南兵衛/その後事務局に来てもらった時に沖野さんから出たアイデアが、書籍企画「アースデイ 地球市民」でした。
沖野/こんなにいろんな人が参加されて熱い想いがあるのに、活字化されていないのはもったいないなと思ったんです。「楽しかったな」って家に帰ってから、改めて読んで理解できるものがあれば、浸透力が全然違ってくるのではないかなと。
河村(事務局スタッフ)/アースデイは1970年にアメリカで始まって、2020年に50年を迎えます。またアースデイ東京も2020年は20回目の開催。節目の年である2020年に向けて、今まで関わってきた人のエネルギーを書籍に向けるというのはおもしろいですよね。
●「ユーザーからの脱却」というシフトチェンジの形を創る。
テンダー(客席より)/本を出すにしても、取次と出版っていう組み合わせはもう正直厳しいと思うんですよ。ただ、例えばネットプリントを利用して、読みたい人はコンビニでプリントアウトするという方法もあるかもしれない。それは流通している物にいつか出会うんじゃなくて、自分から読みにいくっていうプロセスの提案で。それこそユーザーから一歩違う場所にいくっていう「シフト」だと思うんだけど。これ、肝ですよ。
沖野/そういう意味では書き手として手を挙げてもらってもいいですよね。単なる読み手から書き手へのシフトチェンジ。
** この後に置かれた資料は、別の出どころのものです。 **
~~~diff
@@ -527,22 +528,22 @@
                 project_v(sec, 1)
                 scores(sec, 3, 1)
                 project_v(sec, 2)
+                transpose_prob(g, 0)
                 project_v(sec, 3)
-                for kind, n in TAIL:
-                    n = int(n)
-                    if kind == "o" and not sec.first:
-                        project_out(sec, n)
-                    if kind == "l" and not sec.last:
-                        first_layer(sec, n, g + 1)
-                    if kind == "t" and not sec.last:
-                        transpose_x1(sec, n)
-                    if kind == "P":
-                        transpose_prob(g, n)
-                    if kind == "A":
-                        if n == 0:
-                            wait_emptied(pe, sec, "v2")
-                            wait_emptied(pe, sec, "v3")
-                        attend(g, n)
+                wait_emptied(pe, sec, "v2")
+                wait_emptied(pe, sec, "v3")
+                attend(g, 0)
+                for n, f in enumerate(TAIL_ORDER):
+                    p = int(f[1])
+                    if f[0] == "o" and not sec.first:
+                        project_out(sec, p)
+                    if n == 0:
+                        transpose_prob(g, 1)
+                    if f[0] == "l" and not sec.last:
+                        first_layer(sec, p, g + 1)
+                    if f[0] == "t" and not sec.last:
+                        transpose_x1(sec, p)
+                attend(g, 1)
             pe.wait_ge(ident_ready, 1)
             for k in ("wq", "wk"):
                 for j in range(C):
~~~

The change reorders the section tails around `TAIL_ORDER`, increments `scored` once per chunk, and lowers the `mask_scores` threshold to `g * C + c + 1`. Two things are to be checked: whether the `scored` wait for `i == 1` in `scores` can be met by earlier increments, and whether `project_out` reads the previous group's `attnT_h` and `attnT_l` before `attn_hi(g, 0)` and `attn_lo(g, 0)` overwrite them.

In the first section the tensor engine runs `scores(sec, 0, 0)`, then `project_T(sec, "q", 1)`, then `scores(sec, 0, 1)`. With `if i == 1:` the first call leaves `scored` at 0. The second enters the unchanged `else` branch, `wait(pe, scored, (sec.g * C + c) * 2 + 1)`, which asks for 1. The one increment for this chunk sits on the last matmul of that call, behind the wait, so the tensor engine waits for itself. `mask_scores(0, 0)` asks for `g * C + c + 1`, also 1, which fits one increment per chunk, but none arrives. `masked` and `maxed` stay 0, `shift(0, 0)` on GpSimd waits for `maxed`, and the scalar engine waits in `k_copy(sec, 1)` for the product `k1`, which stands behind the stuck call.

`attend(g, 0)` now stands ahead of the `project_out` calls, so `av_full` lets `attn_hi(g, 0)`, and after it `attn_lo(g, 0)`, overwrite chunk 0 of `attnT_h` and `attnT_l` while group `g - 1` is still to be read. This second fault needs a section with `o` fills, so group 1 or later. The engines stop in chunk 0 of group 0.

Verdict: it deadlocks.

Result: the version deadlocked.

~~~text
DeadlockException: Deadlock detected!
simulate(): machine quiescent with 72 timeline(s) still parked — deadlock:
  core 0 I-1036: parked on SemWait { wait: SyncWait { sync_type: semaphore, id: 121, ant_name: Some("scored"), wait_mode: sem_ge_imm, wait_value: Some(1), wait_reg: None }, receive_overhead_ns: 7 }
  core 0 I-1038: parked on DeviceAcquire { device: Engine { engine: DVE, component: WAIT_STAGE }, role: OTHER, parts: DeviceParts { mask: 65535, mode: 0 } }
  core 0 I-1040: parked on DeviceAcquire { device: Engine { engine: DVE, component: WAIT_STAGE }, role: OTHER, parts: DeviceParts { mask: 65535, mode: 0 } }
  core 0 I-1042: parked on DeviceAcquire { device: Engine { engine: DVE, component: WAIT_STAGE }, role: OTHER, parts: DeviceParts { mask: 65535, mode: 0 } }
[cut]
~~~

南兵衛/いいですね。アースデイってそもそも誰もがいろんな角度から参加できるという基盤があるんですけど、そういう意味では本にも同じことが言えますよね。
●お客さんとともに創り上げる、新しいイベントの形。
沖野/去年の参院選前に佐藤タイジ君と「選挙にいこう」という曲(『VOTE 4 UR LOVE & FUTURE』佐藤タイジ feat.沖野修也&SEALDs)を創ったんです。集まったいろんな人たちから歌詞のキーワードをいただいて、最終的に佐藤タイジが書き上げた。その作業はすごく新鮮でした。
南兵衛/アーティストのなかには孤独に創作するという人もいると思いますが、沖野さんはそうやってオープンに創り上げることに対してどういうスタンスなんですか?
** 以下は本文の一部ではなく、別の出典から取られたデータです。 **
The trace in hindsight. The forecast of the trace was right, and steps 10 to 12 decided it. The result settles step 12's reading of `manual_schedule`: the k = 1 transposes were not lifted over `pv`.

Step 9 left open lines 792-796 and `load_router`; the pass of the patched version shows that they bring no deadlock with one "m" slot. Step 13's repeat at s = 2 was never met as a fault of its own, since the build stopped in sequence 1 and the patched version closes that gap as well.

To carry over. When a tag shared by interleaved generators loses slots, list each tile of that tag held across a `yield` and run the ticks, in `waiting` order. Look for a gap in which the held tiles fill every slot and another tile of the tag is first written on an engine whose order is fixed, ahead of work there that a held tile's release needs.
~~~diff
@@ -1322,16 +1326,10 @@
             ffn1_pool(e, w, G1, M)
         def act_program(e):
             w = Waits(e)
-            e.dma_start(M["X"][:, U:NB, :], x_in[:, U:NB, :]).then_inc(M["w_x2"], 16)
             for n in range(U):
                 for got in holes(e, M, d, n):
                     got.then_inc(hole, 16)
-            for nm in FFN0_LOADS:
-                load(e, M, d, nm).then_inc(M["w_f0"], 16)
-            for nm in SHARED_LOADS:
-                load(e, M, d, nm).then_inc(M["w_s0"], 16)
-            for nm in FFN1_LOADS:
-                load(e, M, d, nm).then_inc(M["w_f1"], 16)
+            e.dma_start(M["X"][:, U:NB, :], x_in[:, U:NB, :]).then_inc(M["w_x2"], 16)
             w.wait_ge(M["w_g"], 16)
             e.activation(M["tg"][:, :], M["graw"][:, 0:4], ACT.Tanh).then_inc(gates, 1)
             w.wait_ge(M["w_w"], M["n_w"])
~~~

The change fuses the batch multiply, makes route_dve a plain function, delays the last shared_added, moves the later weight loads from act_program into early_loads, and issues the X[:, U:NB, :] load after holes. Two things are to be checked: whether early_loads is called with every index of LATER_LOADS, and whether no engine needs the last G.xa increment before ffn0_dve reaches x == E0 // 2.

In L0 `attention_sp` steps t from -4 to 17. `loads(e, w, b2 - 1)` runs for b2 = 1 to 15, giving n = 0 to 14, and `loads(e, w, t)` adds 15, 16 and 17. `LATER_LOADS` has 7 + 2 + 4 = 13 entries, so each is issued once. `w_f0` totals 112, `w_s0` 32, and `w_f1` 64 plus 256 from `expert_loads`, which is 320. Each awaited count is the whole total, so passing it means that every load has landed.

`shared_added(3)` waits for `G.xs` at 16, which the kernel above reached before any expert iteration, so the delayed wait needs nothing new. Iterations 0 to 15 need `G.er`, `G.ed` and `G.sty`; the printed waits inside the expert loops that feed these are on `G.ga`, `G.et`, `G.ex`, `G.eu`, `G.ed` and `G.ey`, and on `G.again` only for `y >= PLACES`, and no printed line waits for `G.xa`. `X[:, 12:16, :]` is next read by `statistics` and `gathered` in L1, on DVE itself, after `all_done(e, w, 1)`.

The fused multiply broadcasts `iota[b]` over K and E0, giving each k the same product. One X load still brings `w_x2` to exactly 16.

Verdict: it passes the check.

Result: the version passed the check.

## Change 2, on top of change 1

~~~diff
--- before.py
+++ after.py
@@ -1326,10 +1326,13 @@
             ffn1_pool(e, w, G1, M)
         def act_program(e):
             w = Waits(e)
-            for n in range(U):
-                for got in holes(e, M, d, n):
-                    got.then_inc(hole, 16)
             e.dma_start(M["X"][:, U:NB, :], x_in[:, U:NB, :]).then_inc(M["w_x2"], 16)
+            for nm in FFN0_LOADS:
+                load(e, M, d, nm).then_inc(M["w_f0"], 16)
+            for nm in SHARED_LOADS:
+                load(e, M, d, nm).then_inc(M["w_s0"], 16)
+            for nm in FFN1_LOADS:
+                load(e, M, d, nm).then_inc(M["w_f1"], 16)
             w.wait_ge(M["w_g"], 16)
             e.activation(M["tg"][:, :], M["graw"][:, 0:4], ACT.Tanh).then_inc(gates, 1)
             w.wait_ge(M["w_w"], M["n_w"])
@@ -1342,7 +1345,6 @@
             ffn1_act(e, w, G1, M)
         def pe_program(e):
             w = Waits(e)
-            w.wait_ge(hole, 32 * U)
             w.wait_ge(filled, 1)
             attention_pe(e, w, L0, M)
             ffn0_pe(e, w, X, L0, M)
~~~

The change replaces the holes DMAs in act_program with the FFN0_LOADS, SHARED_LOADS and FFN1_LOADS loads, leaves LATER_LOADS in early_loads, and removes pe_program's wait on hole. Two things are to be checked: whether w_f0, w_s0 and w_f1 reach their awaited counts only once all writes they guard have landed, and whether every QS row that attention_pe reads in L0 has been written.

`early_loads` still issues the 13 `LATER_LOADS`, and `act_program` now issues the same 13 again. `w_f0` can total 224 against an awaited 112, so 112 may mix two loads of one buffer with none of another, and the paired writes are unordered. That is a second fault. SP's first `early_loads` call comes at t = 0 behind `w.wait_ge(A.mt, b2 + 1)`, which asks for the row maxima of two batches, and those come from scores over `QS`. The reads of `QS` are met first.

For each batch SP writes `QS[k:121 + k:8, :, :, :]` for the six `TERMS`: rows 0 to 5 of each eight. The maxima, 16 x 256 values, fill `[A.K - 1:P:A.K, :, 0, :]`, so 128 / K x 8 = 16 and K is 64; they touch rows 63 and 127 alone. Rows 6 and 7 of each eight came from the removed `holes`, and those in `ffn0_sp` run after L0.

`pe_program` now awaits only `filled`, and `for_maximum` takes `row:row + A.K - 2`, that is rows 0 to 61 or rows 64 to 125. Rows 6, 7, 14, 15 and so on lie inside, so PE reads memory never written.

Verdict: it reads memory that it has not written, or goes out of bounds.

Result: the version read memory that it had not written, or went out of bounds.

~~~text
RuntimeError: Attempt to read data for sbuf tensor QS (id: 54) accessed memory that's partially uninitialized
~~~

沖野/僕は職業がDJなのでプレイ中にはしゃべらないですけど、かけた曲に皆さんが反応してそこにまた自分が反応するというコミュニケーションだと思っているんです。あとは、渋谷にあるTHE ROOMというクラブにはステージがないんですけど、お客さんとの境界線がわからなくなる瞬間があって。創り手と聞き手が交ざっていくのはおもしろいし、新しいんじゃないかと思いはじめているところです。
南兵衛/少し目線を変えるとアースデイ東京の会場で約400ブースが公然一帯になっているというのは、お客さんとお店の垣根はかなり少ない状態になっていると思うんです。その象徴としてのステージをどう創っていくかっていうのは、挑戦していきたいですね。
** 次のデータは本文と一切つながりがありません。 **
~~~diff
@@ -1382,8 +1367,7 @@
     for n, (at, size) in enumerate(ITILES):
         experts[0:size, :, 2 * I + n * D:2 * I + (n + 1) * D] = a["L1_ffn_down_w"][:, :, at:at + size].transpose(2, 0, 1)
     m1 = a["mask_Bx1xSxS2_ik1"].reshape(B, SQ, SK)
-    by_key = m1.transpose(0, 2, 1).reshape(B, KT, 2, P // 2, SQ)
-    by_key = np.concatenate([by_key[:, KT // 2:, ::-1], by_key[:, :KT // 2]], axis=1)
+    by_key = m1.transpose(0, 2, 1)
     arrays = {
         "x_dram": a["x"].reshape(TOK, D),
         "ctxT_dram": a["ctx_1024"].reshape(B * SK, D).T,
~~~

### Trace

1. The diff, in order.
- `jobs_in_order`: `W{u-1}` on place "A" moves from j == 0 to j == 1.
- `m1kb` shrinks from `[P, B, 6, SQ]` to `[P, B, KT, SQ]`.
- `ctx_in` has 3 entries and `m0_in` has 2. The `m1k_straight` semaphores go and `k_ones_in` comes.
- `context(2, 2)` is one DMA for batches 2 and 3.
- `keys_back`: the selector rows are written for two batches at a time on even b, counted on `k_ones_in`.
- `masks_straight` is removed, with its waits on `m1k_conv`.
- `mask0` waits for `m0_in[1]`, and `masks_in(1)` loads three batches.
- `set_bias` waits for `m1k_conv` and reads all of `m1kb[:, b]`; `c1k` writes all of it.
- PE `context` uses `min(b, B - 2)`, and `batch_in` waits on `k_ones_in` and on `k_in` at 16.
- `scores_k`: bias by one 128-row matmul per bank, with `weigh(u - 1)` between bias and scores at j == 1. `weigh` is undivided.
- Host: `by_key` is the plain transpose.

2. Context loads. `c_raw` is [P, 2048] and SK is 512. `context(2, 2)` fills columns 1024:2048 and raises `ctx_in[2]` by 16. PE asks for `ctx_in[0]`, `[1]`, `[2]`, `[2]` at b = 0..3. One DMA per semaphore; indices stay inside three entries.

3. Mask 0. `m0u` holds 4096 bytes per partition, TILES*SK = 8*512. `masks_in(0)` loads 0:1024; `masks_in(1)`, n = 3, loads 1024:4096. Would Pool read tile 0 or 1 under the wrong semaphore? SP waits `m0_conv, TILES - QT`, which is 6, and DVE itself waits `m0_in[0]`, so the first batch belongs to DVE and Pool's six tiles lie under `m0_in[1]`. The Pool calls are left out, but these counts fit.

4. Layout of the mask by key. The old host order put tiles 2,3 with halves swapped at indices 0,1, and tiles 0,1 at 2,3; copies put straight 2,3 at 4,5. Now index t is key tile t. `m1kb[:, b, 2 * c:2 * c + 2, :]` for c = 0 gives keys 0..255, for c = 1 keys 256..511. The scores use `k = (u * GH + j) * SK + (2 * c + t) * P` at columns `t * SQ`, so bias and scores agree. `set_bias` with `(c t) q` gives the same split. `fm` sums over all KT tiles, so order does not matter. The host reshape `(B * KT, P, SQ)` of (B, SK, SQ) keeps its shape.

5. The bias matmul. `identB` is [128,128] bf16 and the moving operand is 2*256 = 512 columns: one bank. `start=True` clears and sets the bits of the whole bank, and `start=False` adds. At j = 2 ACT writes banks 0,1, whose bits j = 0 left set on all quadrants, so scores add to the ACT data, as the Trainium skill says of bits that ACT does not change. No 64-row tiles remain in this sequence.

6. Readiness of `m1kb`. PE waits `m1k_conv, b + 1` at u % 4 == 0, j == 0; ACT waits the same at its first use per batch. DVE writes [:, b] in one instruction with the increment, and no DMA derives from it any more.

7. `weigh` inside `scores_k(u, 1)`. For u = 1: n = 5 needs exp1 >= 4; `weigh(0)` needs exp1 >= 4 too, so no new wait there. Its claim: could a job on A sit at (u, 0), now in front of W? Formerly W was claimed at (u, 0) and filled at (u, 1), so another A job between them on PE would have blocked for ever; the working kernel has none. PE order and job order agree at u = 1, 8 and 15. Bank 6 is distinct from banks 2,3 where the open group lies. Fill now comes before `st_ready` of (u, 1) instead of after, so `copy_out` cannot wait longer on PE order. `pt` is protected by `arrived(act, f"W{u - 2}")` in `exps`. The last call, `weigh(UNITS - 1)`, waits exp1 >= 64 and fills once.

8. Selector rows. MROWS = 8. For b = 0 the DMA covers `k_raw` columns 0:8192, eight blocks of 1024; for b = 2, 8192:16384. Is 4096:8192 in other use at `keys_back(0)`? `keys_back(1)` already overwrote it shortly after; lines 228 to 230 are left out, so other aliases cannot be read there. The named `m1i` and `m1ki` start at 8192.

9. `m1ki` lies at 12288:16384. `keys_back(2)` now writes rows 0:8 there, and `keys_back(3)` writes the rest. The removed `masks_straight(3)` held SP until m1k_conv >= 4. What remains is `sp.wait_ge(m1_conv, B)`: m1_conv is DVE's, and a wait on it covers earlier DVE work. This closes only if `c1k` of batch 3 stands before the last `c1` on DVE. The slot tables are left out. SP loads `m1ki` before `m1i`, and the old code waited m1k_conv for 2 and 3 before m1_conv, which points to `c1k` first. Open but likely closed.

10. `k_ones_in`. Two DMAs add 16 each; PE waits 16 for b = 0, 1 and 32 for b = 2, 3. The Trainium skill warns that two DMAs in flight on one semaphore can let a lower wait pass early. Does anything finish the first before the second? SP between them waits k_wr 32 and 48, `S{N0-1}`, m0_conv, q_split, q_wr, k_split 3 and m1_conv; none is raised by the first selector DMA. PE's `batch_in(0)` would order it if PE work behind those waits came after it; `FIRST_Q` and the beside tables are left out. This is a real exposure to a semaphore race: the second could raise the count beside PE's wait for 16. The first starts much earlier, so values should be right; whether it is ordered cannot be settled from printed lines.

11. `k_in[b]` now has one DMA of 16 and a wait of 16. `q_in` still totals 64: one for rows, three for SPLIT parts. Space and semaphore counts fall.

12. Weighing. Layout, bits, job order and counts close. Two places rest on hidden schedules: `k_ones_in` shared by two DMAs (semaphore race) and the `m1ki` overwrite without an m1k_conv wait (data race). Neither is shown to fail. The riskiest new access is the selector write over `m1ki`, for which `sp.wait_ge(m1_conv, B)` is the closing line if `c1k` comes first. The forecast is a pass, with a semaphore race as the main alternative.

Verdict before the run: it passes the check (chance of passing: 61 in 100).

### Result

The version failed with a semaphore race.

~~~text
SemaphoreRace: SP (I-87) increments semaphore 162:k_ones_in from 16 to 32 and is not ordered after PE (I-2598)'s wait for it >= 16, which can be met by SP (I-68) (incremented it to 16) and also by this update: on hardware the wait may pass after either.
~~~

●誰にでも「ライフスタイルシフト」のチャンスはある。
河村/アースデイ東京でライブをやるにしても、来場者の人たちが沖野さんのようなアーティストの想いを受け取って、音楽の力でライフスタイルシフトしてみようという気持ちをつくっていけるかもしれないですよね。
沖野/来ていただく人に伝えたいのは「あ、俺がやってもいいんだ」ということなんです。今回Kyoto Jazz Sextetというバンドで参加するんですけど、僕は楽器が弾けないんですよ。音楽を習ったこともないんですよ。でも曲は僕が書いているんです。どうしているかというと、マイクに鼻歌を吹き込んで、それをプロのミュージシャンに聞かせて曲を創っているんです。だから楽器が弾けなくてもステージに立っていいし、見ている側から演奏する側のシフトチェンジがあり得るということも、今年のアースデイ東京で伝えたいと思っています。
南兵衛/10万人もの人が集まる規模のステージをストレートな社会的テーマで発信できることってなかなかないじゃないですか。沖野さんが言うように、あの会場でアーティストと客席が一体となって1000人規模のパフォーマンスが発生するとか、そんな景色が見られる日がくるようにやっていきたいですね。
沖野修也(Kyoto Jazz Massive)
DJ/作曲家/執筆家/選曲評論家/Tokyo Crossover/Jazz Festival発起人/The Roomプロデューサー。KYOTO JAZZ MASSIVE名義でリリースした「Eclipse」は、英国国営放送BBCラジオZUBBチャートで3週連続No.1の座を日本人として初めて射止めた。これまでDJ/アーティストとして世界35ヶ国140都市に招聘されただけでなく、CNNやBillboard等でも取り上げられた本当の意味で世界標準をクリアできる数少ない日本人音家の一人。ここ数年は、音楽で空間の価値を変える”サウンド・ブランディング”の第一人者として、映画館、ホテル、 銀行、空港、レストラン等の音楽設計を手掛けている。著書に、『DJ 選曲術』や『クラブ・ジャズ入門』、自伝『職業、DJ、25年』等がある。